The Resounding Failure of Builder, the Startup That Instead of an AI Had 700 Indian Programmers

While the world of work trembles at the idea that Artificial Intelligence could replace humans in every job, a paradoxical case goes in the opposite direction to the technological apocalypse. For years, a group of Indian developers have worked in the shadows pretending to be an artificial intelligence system.
The reason? To allow their company, Builder.AI, to sell a supposedly advanced solution to the market, gain credibility, and raise hundreds of millions of dollars from international investors. Builder.Ai is at the center of what could be one of the biggest scams in the technology market in recent years. The British startup, celebrated as an AI powerhouse so much so that it reached a valuation of $1.5 billion, had to declare bankruptcy in recent weeks.
What Happened to Builder.AIDull balance sheets, inflated sales, but above all a non-existent technology. For almost a decade it has been telling the market (and its investors) that it has developed an artificial intelligence capable of allowing customers to order and obtain a personalized application "like ordering a pizza".
At the heart of the user experience was a virtual assistant called Natasha. But Natasha, it turned out, was not an advanced AI system, but rather the interface of a team of 700 Indian programmers who manually executed user requests. A joke that sums up the entire scandal has been circulating on social media for days: “Builder.AI, AI = Actually Indians” – in reality, they are Indians.
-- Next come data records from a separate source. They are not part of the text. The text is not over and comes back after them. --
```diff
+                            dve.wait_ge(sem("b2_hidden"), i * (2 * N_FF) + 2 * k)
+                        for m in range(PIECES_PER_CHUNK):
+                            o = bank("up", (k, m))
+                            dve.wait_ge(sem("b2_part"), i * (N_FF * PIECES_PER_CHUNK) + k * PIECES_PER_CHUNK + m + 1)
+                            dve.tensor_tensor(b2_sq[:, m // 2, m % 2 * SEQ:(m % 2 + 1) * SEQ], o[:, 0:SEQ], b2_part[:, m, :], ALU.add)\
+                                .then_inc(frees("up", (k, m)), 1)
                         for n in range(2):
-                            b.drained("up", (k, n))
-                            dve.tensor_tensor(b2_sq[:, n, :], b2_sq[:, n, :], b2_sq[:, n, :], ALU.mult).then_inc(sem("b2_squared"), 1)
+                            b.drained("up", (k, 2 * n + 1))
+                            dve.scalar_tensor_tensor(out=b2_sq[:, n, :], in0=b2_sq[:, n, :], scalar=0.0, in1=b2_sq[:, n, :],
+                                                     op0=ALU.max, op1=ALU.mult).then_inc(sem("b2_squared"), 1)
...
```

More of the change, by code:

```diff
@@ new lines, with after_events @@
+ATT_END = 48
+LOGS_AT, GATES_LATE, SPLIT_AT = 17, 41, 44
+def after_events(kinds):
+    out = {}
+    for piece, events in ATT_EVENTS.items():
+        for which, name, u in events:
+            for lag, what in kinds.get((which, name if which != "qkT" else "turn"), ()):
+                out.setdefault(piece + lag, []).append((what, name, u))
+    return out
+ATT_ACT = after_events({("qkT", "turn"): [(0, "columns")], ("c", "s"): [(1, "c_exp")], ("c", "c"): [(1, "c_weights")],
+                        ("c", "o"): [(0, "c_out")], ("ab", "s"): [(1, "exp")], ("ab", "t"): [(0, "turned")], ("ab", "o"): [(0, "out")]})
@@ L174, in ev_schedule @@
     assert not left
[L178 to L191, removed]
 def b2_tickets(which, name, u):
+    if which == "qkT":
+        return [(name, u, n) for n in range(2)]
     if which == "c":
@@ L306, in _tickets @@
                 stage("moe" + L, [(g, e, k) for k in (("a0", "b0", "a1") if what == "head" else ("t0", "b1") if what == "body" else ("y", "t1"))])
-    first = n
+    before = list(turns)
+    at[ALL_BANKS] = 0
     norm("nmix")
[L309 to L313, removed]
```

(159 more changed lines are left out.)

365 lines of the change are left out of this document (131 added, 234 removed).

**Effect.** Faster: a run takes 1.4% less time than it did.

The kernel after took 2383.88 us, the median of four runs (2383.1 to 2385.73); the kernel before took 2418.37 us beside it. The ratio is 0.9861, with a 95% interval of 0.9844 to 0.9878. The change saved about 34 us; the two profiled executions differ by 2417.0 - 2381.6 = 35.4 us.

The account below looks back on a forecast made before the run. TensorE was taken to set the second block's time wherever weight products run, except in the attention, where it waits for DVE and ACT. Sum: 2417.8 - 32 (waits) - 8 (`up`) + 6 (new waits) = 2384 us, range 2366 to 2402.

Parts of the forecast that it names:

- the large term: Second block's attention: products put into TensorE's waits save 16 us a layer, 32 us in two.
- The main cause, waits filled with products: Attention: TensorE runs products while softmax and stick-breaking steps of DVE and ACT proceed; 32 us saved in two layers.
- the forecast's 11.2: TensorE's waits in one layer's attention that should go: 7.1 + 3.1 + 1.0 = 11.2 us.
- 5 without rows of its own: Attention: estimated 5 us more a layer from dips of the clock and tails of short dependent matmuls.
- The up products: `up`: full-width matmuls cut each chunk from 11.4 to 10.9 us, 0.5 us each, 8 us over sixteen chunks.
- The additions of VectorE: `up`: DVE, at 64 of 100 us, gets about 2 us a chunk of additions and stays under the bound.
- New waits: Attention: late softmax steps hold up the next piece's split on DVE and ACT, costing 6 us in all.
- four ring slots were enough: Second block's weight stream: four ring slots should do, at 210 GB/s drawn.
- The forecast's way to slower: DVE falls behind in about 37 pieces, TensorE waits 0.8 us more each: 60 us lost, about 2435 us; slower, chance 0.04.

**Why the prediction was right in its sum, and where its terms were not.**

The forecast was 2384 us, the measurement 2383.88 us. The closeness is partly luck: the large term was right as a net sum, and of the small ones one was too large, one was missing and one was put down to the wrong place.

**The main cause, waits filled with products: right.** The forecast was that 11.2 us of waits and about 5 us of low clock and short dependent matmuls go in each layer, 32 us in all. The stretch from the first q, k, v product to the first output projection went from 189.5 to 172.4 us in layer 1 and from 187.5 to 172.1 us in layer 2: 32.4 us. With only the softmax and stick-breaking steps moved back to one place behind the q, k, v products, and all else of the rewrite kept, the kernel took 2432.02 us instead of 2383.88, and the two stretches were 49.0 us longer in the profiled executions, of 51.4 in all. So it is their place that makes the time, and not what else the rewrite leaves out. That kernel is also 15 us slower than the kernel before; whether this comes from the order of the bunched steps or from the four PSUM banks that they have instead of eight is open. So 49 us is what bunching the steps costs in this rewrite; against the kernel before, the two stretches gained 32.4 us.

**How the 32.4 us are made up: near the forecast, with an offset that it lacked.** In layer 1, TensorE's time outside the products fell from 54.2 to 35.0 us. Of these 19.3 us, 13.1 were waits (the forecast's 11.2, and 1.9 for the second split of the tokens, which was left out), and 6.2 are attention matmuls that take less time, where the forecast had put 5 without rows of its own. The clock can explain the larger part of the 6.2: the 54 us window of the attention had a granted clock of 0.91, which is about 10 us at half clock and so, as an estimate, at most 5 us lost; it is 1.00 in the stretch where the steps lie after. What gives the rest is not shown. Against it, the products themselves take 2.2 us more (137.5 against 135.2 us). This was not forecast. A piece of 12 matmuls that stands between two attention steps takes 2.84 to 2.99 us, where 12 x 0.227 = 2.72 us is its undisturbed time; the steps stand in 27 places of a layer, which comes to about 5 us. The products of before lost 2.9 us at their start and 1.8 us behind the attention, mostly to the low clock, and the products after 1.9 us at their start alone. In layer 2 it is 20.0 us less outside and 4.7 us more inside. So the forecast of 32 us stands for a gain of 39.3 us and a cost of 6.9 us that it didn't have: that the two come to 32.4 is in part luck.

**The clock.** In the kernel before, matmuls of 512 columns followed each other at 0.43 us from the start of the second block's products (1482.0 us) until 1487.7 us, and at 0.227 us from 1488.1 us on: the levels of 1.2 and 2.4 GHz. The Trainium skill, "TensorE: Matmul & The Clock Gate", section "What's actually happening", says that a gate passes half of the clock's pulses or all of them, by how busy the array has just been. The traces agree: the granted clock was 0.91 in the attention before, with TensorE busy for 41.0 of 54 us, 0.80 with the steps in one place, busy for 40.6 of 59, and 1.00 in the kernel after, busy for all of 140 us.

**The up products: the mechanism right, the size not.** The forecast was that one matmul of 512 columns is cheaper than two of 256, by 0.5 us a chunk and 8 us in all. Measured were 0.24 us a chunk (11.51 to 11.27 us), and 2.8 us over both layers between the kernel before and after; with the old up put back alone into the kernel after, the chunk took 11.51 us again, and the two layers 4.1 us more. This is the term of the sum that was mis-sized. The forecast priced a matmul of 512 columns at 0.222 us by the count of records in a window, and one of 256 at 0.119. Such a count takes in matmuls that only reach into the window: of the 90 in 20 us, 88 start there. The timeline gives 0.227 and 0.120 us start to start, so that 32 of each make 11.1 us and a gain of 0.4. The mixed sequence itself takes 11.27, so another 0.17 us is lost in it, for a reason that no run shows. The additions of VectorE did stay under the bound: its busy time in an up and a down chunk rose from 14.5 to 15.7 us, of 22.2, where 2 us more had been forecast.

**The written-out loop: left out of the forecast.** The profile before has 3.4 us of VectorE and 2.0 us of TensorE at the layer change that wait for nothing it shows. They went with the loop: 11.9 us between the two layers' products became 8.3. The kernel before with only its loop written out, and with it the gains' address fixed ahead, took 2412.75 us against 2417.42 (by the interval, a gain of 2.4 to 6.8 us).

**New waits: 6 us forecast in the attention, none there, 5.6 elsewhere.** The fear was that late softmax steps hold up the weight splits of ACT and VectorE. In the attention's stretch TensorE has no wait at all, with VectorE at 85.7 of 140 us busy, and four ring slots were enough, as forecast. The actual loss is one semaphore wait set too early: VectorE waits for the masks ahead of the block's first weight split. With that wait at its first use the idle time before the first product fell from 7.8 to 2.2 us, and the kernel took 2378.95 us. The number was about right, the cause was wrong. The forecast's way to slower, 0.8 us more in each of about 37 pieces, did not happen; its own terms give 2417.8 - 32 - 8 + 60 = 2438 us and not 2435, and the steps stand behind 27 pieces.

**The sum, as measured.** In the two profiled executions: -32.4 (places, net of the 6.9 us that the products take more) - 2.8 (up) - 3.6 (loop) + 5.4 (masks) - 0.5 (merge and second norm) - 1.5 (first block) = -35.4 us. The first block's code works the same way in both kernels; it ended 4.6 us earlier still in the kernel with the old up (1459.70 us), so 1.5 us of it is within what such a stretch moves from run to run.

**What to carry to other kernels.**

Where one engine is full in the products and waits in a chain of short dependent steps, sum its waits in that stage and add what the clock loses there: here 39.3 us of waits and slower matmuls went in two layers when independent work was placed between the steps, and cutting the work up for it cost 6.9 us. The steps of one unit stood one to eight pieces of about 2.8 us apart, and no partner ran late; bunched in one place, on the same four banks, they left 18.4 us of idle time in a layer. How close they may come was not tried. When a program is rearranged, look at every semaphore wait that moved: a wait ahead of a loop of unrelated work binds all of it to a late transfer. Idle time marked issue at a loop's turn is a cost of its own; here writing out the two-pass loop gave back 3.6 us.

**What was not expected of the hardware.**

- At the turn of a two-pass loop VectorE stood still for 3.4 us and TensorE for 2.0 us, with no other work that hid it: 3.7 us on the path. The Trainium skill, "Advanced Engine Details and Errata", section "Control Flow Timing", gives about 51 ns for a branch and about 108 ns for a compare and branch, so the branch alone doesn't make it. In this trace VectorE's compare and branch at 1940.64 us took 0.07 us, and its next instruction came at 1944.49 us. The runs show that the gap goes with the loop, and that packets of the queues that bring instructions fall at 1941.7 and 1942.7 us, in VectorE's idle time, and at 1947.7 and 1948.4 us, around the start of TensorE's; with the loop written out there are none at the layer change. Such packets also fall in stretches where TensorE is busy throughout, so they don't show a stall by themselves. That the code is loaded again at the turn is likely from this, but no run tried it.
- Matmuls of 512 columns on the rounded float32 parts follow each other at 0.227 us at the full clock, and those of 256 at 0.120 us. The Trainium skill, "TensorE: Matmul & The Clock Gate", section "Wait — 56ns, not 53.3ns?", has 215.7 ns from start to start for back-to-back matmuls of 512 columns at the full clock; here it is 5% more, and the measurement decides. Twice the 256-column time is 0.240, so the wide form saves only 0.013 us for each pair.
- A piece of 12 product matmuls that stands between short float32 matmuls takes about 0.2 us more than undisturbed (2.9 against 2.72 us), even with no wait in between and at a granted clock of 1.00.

A Brief History of Builder.AI and its FounderBuilder.AI is a company created in 2016 by Sachin Dev Duggal. Now 41, the entrepreneur has long been considered one of the most promising in the field of AI and programming: a child prodigy, a young founder of companies valued at hundreds of millions, then the founder of one of the first real companies that dealt with AI. He described Builder.AI as a company capable of creating applications in a way that was accessible to anyone, capable of democratizing programming.
Despite several investigations (including one by the Wall Street Journal in 2020) questioning the technology, Builder.AI continued to grow. It brought Microsoft on its side as a technology partner. It raised 30 million from Softbank in 2018. Then another 445 between 2022 and 2023 with the entry of the Qatar Investment Authority and Viola Credit. It was the latter that withdrew its loan (37 million), leaving the company's coffers dry. The bankruptcy comes after the company was put on the grill for weeks.
Marketing Over Technology: The Builder.AI Case Is a Lesson in What's WrongFrom what emerges Duggal has always played on corporate communication, on marketing, investing nothing or almost nothing in technology. Everything becomes clearer when the manager a year ago is accused for the first time of having inflated revenues by 350% and replaced at the helm of the board of directors. Investors want to see clearly, the first investigations begin, the first doubts, culminating with the revelation that the team was made up of Indian developers published on Linkedin by Lina Beliunas, director of the financial analysis company Zero Hash.
The epilogue has arrived in recent days. The company was forced to close its doors and fire everyone. The official staff (about 270 people) and the 700 Indians who programmed from New Delhi. Doubts remain about how the company was able to deceive everyone for eight years. Doubts that call into question not only Builder.AI, but also the ability of the technology sector to distinguish true innovation from artfully packaged marketing in the midst of the AI boom.